A norma sobre requisitos de capital dos bancos, cuja apresentação se acelerou com o agravamento da crise financeira, pretende refletir melhor a importância de novos instrumentos de investimento e a crescente internacionalização das entidades.

Sua principal novidade é que obrigará as entidades financeiras a ficar com pelo menos 5% das emissões de produtos estruturados -como as hipotecas tituladas- que coloquem entre os investidores.

Também prevê a criação de "colégios de supervisores", presididos pela autoridade do país onde a entidade tiver sede, para vigiar os bancos além das fronteiras.

Para reduzir os riscos associados à interconexão entre entidades, também propõe limitar a exposição a terceiros de 25% dos fundos próprios.

Quanto à solvência das seguradoras, para aprovar a norma foi necessário eliminar o modelo de supervisão que colocava a Comissão Européia, que tirava poderes das autoridades do país onde se situam as filiais das grandes companhias.
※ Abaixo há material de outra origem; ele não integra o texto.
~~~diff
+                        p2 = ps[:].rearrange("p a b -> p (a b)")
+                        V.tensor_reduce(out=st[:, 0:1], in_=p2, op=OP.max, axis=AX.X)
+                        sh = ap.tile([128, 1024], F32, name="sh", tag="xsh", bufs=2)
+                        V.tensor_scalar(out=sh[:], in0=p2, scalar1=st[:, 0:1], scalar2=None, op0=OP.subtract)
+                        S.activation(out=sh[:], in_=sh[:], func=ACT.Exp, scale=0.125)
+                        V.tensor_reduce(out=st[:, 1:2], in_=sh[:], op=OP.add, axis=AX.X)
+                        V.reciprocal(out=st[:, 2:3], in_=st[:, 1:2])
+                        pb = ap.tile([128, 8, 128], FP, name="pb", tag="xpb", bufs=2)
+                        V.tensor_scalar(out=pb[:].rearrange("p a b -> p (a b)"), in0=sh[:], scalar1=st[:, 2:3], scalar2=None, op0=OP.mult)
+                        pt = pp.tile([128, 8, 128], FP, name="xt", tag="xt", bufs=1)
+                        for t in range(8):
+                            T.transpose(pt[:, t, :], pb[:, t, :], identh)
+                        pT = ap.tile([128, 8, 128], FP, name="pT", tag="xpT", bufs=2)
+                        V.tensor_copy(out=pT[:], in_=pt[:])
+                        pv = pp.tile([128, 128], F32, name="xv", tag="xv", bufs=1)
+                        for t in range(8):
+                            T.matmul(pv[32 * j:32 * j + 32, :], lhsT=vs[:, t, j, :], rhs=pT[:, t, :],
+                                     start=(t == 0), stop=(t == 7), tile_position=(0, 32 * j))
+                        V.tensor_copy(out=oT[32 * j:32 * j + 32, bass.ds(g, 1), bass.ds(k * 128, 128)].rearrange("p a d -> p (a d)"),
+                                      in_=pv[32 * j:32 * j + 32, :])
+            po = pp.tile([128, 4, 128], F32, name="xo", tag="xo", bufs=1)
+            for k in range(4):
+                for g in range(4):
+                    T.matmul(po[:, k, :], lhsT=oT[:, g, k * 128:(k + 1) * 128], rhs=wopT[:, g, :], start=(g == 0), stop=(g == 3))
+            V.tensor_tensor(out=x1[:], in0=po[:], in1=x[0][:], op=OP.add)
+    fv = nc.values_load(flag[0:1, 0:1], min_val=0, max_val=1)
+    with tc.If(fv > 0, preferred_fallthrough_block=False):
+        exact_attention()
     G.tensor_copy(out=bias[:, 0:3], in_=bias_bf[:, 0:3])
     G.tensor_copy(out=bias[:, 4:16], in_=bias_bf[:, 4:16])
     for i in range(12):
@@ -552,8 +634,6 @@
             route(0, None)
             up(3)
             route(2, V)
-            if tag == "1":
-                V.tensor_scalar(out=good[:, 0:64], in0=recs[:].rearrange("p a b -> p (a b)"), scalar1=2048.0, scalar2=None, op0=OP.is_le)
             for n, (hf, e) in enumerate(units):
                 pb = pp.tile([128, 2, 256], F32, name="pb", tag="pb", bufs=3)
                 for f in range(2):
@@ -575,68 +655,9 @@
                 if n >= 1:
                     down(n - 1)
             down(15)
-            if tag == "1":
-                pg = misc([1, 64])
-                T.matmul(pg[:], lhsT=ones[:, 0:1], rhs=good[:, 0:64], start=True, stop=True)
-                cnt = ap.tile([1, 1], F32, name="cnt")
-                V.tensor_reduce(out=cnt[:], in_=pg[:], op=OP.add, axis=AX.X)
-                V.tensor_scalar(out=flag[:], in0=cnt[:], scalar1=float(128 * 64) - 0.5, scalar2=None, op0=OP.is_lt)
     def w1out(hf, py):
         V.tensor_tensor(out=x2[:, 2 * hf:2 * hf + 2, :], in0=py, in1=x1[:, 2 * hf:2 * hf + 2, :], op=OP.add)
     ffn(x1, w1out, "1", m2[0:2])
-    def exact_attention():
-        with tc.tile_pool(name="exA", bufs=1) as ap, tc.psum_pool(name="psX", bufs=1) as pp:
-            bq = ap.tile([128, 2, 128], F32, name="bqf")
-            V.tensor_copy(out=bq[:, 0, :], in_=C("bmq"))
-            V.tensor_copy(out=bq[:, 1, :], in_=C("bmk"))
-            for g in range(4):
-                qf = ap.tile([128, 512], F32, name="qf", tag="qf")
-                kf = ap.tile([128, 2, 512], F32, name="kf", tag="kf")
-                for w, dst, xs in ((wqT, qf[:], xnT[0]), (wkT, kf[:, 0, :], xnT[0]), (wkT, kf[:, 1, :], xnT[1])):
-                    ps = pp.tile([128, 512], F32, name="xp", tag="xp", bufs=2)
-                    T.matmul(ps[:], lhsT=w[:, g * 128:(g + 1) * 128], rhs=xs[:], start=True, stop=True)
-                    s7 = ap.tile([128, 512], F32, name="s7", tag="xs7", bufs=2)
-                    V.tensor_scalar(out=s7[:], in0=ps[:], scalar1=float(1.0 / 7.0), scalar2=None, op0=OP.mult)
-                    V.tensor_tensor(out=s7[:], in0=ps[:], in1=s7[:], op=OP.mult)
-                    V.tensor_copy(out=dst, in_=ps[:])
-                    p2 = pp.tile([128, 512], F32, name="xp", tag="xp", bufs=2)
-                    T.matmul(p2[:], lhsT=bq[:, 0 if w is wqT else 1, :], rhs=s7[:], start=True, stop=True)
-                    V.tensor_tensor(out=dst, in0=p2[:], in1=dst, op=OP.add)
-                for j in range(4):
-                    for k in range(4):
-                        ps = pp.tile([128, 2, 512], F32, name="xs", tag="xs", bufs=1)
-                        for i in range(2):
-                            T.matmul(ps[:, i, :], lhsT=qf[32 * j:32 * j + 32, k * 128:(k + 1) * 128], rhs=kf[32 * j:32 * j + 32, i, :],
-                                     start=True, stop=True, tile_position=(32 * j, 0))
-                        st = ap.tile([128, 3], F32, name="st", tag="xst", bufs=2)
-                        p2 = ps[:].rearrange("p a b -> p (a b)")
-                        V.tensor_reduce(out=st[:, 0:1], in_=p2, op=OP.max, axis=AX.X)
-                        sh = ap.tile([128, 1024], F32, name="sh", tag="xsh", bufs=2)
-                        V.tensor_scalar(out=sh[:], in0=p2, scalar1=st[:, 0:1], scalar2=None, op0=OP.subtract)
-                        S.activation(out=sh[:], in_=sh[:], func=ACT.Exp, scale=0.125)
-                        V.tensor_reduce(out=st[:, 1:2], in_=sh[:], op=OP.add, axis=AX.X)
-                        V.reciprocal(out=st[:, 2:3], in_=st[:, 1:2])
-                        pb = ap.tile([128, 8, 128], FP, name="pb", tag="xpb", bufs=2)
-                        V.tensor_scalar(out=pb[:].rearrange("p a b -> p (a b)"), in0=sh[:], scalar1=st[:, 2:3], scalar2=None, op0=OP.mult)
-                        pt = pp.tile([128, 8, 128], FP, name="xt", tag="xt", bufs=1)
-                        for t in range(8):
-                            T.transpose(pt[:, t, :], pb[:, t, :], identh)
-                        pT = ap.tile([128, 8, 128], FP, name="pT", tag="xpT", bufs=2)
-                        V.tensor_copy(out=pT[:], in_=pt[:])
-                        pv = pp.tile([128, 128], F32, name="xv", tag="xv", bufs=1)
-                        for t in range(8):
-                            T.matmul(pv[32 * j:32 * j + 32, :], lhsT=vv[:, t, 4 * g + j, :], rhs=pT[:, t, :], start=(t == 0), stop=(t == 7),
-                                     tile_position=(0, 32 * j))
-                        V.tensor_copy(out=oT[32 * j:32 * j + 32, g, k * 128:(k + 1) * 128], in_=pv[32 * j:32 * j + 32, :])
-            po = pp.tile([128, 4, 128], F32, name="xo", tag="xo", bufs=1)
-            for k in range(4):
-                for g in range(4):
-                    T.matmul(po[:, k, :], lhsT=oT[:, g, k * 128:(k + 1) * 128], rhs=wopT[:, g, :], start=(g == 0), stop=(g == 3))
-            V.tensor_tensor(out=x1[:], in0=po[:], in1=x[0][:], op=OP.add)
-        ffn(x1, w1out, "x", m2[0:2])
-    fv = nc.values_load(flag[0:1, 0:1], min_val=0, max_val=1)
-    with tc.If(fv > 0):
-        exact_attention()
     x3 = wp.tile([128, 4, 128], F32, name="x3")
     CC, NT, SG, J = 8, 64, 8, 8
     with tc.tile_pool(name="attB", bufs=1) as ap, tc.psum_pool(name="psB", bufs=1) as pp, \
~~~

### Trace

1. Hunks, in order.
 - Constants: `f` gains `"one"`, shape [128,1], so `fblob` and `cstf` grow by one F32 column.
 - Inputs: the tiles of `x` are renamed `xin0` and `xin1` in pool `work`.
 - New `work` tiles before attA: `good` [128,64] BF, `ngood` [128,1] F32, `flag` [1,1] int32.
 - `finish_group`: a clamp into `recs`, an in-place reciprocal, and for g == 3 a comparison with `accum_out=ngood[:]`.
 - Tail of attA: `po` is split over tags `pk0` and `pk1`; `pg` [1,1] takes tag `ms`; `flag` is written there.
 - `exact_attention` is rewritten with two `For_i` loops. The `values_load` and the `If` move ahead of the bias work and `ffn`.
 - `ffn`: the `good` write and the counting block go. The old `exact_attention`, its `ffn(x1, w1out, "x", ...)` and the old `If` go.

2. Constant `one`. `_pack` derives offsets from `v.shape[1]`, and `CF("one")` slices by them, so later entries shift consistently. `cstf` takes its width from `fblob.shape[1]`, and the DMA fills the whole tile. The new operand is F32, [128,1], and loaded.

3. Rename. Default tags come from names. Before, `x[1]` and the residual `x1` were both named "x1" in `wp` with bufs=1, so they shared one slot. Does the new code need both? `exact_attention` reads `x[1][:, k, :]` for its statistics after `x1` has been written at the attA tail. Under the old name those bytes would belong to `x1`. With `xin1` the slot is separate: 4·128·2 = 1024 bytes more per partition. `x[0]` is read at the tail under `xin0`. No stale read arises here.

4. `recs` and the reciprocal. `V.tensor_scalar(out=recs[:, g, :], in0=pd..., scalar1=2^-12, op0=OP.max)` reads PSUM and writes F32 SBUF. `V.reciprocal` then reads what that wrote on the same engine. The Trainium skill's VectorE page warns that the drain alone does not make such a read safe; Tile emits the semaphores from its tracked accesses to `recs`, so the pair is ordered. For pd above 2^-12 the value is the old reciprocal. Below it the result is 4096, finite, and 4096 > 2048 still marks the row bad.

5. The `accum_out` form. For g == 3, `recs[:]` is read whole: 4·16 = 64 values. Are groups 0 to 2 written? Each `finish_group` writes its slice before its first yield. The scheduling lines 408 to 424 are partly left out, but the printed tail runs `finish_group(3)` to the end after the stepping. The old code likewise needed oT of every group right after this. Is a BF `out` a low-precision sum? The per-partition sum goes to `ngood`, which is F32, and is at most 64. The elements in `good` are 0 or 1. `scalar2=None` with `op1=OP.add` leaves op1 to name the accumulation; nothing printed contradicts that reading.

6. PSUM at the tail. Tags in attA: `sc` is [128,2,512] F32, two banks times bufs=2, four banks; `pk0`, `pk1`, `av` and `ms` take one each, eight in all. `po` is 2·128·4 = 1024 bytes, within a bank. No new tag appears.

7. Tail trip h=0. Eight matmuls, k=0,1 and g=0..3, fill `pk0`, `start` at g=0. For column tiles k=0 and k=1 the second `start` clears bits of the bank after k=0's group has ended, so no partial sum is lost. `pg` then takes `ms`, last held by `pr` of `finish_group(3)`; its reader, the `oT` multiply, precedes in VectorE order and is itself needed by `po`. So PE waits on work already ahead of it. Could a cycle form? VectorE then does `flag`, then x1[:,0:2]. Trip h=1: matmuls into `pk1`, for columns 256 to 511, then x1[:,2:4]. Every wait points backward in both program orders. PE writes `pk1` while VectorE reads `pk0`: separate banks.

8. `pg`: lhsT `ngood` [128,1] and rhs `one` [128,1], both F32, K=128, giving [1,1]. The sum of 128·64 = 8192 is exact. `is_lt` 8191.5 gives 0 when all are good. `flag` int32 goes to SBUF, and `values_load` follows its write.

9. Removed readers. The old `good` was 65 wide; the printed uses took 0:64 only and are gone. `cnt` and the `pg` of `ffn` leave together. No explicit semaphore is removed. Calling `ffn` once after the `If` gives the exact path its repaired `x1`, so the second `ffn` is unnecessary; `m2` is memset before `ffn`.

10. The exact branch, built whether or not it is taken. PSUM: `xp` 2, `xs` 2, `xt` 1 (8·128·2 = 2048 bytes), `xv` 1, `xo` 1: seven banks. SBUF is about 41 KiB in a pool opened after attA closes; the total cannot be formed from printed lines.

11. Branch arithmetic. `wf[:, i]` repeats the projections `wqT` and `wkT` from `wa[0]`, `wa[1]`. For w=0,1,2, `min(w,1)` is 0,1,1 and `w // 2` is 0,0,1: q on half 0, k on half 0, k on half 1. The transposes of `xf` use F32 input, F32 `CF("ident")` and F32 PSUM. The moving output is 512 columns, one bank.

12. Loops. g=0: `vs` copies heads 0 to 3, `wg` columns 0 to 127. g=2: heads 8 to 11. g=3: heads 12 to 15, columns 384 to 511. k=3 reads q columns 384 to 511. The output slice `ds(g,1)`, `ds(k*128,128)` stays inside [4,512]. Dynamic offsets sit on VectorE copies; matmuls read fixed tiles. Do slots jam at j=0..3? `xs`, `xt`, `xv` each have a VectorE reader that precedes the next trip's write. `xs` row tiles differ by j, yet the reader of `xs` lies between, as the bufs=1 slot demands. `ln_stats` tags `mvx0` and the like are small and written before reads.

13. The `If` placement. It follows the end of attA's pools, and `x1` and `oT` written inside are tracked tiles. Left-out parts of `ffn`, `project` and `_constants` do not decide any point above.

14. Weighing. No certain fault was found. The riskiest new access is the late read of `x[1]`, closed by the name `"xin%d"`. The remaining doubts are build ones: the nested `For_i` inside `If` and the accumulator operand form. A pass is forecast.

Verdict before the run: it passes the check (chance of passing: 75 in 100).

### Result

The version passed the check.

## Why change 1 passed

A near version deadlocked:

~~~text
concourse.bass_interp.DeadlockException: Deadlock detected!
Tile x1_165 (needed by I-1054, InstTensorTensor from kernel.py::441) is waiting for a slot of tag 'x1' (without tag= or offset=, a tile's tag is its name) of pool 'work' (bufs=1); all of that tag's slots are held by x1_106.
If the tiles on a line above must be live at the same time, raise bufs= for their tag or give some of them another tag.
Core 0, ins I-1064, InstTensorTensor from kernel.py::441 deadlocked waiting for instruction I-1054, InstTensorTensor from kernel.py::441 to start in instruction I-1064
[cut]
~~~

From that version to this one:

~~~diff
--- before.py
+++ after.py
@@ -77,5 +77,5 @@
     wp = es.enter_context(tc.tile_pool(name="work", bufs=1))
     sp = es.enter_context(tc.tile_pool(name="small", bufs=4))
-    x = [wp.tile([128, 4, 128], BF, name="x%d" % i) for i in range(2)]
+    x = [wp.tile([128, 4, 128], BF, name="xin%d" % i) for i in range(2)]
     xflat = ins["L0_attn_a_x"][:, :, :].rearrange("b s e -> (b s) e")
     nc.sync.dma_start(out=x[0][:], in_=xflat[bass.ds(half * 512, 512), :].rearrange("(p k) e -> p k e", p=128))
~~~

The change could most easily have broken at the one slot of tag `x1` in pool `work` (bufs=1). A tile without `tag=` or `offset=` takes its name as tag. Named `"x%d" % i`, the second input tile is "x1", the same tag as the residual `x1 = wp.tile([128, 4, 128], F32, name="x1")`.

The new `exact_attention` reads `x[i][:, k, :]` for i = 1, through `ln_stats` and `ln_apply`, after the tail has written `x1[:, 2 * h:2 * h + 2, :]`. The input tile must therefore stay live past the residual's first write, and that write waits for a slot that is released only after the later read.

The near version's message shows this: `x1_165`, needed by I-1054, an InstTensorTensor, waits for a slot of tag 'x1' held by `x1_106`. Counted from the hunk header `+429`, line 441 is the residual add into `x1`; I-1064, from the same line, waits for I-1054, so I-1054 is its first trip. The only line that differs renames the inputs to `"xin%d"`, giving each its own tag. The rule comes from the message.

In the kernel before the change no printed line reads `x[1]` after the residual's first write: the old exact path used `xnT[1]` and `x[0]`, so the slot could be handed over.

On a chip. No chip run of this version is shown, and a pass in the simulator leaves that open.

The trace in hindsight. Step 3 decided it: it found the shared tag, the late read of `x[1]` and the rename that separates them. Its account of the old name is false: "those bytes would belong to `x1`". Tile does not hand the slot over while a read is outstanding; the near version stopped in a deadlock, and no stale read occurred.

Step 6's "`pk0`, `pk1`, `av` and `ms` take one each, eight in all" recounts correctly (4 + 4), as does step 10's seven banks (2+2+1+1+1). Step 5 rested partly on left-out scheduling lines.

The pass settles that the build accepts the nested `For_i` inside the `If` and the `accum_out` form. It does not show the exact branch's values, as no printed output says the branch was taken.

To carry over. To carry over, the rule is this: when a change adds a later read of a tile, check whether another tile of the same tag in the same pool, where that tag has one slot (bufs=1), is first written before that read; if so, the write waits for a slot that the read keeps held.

Diante da pressão de um grupo numeroso de Estados-membros, o acordo final suprime o princípio de "apoio de grupo", que tratava de refletir a vinculação nos grupos seguradores multinacionais entre a matriz e suas filiais localizadas em outros países.

Além de permitir às companhias transferir, em determinadas situações, ativos das filiais à matriz para reforçar seus fundos próprios, dava à autoridade do país de origem a última palavra em decisões-chave relacionadas à solvência do grupo.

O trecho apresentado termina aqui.